** Opening DATASET CONTENT block **

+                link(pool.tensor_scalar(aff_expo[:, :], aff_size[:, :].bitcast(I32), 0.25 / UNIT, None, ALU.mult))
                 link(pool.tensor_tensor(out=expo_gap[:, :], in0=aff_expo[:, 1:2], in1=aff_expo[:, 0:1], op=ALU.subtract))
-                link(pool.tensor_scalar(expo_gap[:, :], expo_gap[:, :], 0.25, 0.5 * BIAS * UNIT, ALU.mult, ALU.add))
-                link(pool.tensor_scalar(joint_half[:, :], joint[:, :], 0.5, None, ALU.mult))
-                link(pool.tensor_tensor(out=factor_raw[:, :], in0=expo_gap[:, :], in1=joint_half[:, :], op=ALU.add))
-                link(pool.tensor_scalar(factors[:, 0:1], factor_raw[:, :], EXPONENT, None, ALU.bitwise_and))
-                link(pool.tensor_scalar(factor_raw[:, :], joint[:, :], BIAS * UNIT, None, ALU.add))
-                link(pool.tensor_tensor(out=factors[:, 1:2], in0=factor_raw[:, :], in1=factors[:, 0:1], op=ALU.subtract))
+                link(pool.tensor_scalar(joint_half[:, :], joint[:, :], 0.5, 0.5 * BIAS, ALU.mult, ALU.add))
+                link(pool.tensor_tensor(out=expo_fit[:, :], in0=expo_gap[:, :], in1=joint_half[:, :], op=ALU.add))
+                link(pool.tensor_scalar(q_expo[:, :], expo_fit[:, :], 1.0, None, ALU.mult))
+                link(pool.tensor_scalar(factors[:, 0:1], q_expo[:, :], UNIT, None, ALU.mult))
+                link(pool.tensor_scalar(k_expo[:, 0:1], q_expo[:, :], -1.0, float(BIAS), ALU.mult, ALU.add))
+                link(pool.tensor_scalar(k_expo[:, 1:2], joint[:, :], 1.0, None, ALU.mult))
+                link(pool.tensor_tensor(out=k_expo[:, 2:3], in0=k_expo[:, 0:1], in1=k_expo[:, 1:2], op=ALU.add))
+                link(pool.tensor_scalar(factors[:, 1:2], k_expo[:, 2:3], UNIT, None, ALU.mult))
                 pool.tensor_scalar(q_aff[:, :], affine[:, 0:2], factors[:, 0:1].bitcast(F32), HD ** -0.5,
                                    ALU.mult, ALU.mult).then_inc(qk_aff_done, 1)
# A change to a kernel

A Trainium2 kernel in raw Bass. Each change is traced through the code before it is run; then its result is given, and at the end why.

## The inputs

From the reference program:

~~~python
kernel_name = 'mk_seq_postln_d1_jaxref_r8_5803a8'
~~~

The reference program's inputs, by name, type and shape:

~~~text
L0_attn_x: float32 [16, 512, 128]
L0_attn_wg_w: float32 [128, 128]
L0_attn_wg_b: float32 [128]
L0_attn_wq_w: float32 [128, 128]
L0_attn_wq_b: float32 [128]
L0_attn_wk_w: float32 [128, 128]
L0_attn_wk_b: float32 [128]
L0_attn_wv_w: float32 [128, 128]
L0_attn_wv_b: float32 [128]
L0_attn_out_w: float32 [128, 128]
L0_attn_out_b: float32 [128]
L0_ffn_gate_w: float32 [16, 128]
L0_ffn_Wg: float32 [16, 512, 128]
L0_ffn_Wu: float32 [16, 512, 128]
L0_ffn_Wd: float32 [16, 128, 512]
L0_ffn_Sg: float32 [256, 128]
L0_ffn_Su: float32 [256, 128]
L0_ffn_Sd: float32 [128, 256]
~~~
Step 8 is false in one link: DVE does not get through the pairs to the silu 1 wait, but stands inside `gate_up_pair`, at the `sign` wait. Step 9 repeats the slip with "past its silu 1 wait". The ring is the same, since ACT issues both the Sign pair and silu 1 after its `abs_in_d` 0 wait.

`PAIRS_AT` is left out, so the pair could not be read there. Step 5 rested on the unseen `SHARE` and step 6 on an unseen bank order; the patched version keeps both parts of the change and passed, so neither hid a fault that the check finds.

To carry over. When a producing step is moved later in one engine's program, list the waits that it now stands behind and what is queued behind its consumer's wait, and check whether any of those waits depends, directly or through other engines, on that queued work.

** Closing DATASET CONTENT block **

WHAT YOU SHOULD DO:
The material above must be returned word for word, complete.

RESPONSE TO THIS TASK:
+                link(pool.tensor_scalar(aff_expo[:, :], aff_size[:, :].bitcast(I32), 0.25 / UNIT, None, ALU.mult))
                 link(pool.tensor_tensor(out=expo_gap[:, :], in0=aff_expo[:, 1:2], in1=aff_expo[:, 0:1], op=ALU.subtract))
-                link(pool.tensor_scalar(expo_gap[:, :], expo_gap[:, :], 0.25, 0.5 * BIAS * UNIT, ALU.mult, ALU.add))
-                link(pool.tensor_scalar(joint_half[:, :], joint[:, :], 0.5, None, ALU.mult))
-                link(pool.tensor_tensor(out=factor_raw[:, :], in0=expo_gap[:, :], in1=joint_half[:, :], op=ALU.add))
-                link(pool.tensor_scalar(factors[:, 0:1], factor_raw[:, :], EXPONENT, None, ALU.bitwise_and))
-                link(pool.tensor_scalar(factor_raw[:, :], joint[:, :], BIAS * UNIT, None, ALU.add))
-                link(pool.tensor_tensor(out=factors[:, 1:2], in0=factor_raw[:, :], in1=factors[:, 0:1], op=ALU.subtract))
+                link(pool.tensor_scalar(joint_half[:, :], joint[:, :], 0.5, 0.5 * BIAS, ALU.mult, ALU.add))
+                link(pool.tensor_tensor(out=expo_fit[:, :], in0=expo_gap[:, :], in1=joint_half[:, :], op=ALU.add))
+                link(pool.tensor_scalar(q_expo[:, :], expo_fit[:, :], 1.0, None, ALU.mult))
+                link(pool.tensor_scalar(factors[:, 0:1], q_expo[:, :], UNIT, None, ALU.mult))
+                link(pool.tensor_scalar(k_expo[:, 0:1], q_expo[:, :], -1.0, float(BIAS), ALU.mult, ALU.add))
+                link(pool.tensor_scalar(k_expo[:, 1:2], joint[:, :], 1.0, None, ALU.mult))
+                link(pool.tensor_tensor(out=k_expo[:, 2:3], in0=k_expo[:, 0:1], in1=k_expo[:, 1:2], op=ALU.add))
+                link(pool.tensor_scalar(factors[:, 1:2], k_expo[:, 2:3], UNIT, None, ALU.mult))
                 pool.tensor_scalar(q_aff[:, :], affine[:, 0:2], factors[:, 0:1].bitcast(F32), HD ** -0.5,
                                    ALU.mult, ALU.mult).then_inc(qk_aff_done, 1)
# A change to a kernel

A Trainium2 kernel in raw Bass. Each change is traced through the code before it is run; then its result is given, and at the end why.

## The inputs

From the reference program:

~~~python
kernel_name = 'mk_seq_postln_d1_jaxref_r8_5803a8'
~~~

The reference program's inputs, by name, type and shape:

~~~text
L0_attn_x: float32 [16, 512, 128]
L0_attn_wg_w: float32 [128, 128]
L0_attn_wg_b: float32 [128]
L0_attn_wq_w: float32 [128, 128]
L0_attn_wq_b: float32 [128]
L0_attn_wk_w: float32 [128, 128]
L0_attn_wk_b: float32 [128]
L0_attn_wv_w: float32 [128, 128]
L0_attn_wv_b: float32 [128]
L0_attn_out_w: float32 [128, 128]
L0_attn_out_b: float32 [128]
L0_ffn_gate_w: float32 [16, 128]
L0_ffn_Wg: float32 [16, 512, 128]
L0_ffn_Wu: float32 [16, 512, 128]
L0_ffn_Wd: float32 [16, 128, 512]
L0_ffn_Sg: float32 [256, 128]
L0_ffn_Su: float32 [256, 128]
L0_ffn_Sd: float32 [128, 256]
~~~
Step 8 is false in one link: DVE does not get through the pairs to the silu 1 wait, but stands inside `gate_up_pair`, at the `sign` wait. Step 9 repeats the slip with "past its silu 1 wait". The ring is the same, since ACT issues both the Sign pair and silu 1 after its `abs_in_d` 0 wait.

`PAIRS_AT` is left out, so the pair could not be read there. Step 5 rested on the unseen `SHARE` and step 6 on an unseen bank order; the patched version keeps both parts of the change and passed, so neither hid a fault that the check finds.

To carry over. When a producing step is moved later in one engine's program, list the waits that it now stands behind and what is queued behind its consumer's wait, and check whether any of those waits depends, directly or through other engines, on that queued work.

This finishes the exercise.